Sam Raimi wanted to make the MCU a little “Strange”-r.
The “Evil Dead” and “Spider-Man” director explained during the commentary track of “Doctor Strange in the Multiverse of Madness” that he had to convince Marvel Studios president Kevin Feige to include a particularly quirky sequence involving Doctor Strange (Benedict Cumberbatch) and Baron Mordo (Chiwetel Ejiofor). The adversaries have a staredown, with close-ups of their eyes darting back and forth, á la Raimi’s “The Quick and the Dead,” but Feige was skeptical over the silliness of the sequence.
“I think Kevin thought maybe it was a little corny, and he wanted to cut it out,” Raimi said, via Comic Book Resources. “But I said, ‘Please, Kevin, let me have that.’ He went, ‘Okay, fine. Have your corny stuff.’ It was very, very kind of him.”
It’s no wonder that Raimi is already eying his next Marvel film, with the director previously calling the MCU the “world’s best toy box.”
Meanwhile, “Doctor Strange in the Multiverse of Madness” writer Michael Waldron has openly discussed wanting the “Doctor Strange” sequel to feel distinctly like a Raimi film, even without the director penning the script.
“It was always kind of designed that way, that like the first half or so, maybe is a little bit more of a traditional Marvel movie, and then the movie goes off the rails, as great horror movies maybe tend to,” Waldron exclusively told IndieWire. “We tried to deliver on the shock, some of the camp, and some of the stuff that Sam is just so great at. I just became a student of his filmmaking and really learned so much from him and tried to give him something he could succeed with, he and our great cast.”

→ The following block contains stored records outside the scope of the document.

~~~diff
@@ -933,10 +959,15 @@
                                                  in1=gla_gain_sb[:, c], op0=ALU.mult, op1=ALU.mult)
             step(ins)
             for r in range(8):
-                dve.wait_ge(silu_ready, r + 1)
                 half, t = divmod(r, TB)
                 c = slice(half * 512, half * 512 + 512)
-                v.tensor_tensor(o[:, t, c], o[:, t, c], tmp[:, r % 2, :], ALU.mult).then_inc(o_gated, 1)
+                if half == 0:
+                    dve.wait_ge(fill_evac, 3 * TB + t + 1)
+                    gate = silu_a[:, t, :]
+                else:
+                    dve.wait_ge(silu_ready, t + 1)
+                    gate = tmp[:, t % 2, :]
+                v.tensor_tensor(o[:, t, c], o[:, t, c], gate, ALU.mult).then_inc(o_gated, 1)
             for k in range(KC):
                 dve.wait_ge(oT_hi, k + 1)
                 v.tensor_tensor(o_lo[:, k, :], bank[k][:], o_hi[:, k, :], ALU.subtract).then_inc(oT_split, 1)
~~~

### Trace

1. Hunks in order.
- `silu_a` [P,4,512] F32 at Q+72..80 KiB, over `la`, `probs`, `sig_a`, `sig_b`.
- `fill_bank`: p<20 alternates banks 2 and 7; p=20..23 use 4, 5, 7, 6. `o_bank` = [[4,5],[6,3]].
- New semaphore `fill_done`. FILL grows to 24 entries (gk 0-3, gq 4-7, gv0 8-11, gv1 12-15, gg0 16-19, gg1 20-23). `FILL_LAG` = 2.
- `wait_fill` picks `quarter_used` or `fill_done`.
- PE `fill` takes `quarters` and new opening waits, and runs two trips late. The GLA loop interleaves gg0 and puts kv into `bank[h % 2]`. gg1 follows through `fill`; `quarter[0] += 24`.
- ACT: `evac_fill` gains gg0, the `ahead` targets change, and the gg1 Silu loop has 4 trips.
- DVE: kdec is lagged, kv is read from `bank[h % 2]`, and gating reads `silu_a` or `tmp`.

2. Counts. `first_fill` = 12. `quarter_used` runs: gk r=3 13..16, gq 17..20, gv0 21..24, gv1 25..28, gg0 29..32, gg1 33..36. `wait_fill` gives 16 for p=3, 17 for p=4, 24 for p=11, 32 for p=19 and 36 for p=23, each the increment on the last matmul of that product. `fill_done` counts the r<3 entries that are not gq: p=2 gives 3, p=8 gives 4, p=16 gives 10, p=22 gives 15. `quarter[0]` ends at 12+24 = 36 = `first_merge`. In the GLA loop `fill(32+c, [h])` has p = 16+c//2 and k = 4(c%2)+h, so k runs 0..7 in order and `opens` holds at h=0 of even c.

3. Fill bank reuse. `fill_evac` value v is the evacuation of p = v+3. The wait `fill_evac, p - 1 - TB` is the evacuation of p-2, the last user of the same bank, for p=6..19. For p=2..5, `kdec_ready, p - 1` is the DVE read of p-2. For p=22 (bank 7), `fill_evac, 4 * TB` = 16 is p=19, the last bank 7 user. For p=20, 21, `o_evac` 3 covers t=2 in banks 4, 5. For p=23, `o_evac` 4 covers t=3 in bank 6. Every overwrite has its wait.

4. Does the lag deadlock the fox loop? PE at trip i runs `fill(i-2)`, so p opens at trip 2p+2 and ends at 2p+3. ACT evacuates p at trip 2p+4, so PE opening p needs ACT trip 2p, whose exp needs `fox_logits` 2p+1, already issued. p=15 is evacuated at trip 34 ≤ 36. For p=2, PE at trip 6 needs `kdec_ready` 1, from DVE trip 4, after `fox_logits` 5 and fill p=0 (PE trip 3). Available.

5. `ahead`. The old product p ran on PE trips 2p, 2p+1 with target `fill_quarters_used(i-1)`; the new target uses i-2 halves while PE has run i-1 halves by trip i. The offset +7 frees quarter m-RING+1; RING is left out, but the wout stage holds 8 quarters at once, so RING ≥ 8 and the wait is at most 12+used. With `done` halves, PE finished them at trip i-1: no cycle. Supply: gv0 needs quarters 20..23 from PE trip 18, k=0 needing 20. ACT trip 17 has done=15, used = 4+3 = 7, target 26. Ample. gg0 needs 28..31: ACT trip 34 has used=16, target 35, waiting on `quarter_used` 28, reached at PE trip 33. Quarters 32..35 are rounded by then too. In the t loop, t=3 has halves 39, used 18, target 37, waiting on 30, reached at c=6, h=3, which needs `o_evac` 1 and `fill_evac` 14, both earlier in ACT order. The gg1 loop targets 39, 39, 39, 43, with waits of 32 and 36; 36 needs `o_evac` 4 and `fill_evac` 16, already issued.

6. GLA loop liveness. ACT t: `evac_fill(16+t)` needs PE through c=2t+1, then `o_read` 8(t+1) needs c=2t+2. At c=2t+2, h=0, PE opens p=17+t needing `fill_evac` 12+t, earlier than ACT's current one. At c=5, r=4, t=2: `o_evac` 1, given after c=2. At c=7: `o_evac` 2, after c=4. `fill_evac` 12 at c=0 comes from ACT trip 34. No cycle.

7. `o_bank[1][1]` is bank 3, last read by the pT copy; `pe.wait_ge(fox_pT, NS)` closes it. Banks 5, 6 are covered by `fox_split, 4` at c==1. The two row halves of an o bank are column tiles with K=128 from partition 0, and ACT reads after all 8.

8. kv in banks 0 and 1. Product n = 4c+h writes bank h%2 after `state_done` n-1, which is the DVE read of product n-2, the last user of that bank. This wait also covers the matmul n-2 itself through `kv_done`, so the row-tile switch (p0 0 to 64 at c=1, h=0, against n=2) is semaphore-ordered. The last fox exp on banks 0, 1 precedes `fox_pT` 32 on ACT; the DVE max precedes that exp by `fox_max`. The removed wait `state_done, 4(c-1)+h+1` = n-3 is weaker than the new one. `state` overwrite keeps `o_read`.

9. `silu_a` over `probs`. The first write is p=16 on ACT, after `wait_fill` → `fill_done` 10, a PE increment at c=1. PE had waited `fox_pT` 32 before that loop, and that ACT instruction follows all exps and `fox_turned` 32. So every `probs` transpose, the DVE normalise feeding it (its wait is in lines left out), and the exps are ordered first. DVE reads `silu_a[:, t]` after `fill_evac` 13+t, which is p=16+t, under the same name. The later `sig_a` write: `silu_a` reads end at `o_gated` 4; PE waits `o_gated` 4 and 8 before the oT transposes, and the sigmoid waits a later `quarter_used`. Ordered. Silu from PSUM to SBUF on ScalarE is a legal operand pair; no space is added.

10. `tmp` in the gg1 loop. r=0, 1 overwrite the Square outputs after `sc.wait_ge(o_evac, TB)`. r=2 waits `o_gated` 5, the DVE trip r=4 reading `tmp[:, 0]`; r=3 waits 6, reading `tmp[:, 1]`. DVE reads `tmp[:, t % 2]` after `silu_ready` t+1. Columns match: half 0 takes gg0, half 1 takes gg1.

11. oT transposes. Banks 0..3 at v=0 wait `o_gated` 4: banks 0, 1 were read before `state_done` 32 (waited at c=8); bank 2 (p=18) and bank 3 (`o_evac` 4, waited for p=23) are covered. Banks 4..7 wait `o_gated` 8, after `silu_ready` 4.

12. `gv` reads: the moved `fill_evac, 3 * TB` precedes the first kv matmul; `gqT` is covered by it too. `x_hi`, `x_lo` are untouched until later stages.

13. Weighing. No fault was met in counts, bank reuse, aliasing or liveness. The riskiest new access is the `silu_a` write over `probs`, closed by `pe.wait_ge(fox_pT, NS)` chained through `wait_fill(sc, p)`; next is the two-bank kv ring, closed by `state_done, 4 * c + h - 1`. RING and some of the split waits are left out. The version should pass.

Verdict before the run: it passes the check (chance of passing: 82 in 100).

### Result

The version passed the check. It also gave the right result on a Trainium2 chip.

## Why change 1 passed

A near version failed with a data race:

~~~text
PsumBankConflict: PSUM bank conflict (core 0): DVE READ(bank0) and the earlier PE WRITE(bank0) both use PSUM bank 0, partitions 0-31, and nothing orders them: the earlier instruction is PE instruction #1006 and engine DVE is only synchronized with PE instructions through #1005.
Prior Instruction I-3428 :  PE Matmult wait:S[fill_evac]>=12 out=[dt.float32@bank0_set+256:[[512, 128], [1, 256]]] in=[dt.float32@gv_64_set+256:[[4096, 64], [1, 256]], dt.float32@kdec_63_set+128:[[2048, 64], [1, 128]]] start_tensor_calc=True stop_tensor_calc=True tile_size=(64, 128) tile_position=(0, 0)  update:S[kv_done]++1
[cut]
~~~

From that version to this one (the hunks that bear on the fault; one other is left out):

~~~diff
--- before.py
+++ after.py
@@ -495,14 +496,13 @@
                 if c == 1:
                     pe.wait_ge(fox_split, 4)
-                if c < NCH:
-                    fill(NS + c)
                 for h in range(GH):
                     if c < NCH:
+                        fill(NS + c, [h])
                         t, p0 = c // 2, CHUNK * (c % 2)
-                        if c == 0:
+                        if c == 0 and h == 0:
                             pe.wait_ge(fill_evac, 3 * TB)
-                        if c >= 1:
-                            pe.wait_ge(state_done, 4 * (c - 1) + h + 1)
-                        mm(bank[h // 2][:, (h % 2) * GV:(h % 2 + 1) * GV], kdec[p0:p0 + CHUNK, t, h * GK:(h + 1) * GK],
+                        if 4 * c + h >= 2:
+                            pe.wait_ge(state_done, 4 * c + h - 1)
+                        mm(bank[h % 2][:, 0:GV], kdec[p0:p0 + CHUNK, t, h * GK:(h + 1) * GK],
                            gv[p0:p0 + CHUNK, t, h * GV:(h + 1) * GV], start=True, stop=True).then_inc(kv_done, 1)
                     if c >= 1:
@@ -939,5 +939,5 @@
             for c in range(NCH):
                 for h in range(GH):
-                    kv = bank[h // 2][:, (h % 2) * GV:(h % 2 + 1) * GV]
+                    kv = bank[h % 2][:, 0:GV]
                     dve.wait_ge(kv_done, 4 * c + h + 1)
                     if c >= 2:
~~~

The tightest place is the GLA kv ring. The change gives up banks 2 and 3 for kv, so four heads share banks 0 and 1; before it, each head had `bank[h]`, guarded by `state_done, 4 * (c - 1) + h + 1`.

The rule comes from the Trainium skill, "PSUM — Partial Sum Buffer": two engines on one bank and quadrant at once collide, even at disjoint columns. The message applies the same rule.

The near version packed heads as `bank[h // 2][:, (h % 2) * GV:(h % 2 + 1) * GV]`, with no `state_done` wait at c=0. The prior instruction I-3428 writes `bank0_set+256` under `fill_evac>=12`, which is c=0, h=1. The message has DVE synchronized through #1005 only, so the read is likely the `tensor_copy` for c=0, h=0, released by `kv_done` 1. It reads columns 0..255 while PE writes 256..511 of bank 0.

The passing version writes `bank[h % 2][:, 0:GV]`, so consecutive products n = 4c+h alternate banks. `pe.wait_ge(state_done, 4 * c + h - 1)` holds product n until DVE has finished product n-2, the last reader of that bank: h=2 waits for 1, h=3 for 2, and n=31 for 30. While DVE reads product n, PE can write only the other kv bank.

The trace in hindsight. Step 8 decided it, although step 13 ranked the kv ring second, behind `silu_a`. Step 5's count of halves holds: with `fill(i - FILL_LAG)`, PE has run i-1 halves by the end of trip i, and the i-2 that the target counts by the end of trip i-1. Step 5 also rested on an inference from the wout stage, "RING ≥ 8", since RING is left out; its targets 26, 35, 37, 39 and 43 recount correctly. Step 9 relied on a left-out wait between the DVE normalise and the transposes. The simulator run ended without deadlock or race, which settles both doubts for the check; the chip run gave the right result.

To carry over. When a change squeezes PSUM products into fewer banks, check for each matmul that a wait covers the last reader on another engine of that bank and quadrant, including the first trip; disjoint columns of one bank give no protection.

Waldron continued, “I felt a lot of freedom to go crazy in this movie because it was Sam, and because I know what he’s so great at and he would do it so well. I just gave him the building blocks and some of the specifics of how that stuff goes down, [but it] was straight out of his twisted mind.”
And even Waldron was surprised at what ultimately made it into the film: “It felt like the biggest swing I could possibly take in my first draft and almost the sort of thing of like, ‘Alright, first draft, you can really fire all your bullets and they’ll tell you to pull back and then shockingly, maybe it makes its way in the movie,’” Waldron explained. “I don’t even think in my wildest dreams, even in that first draft, where it’s like, do the craziest stuff possible, did I think we’d be able to do what we ended up doing in the movie. I think what we actually pulled off is crazier than what seemed possible.”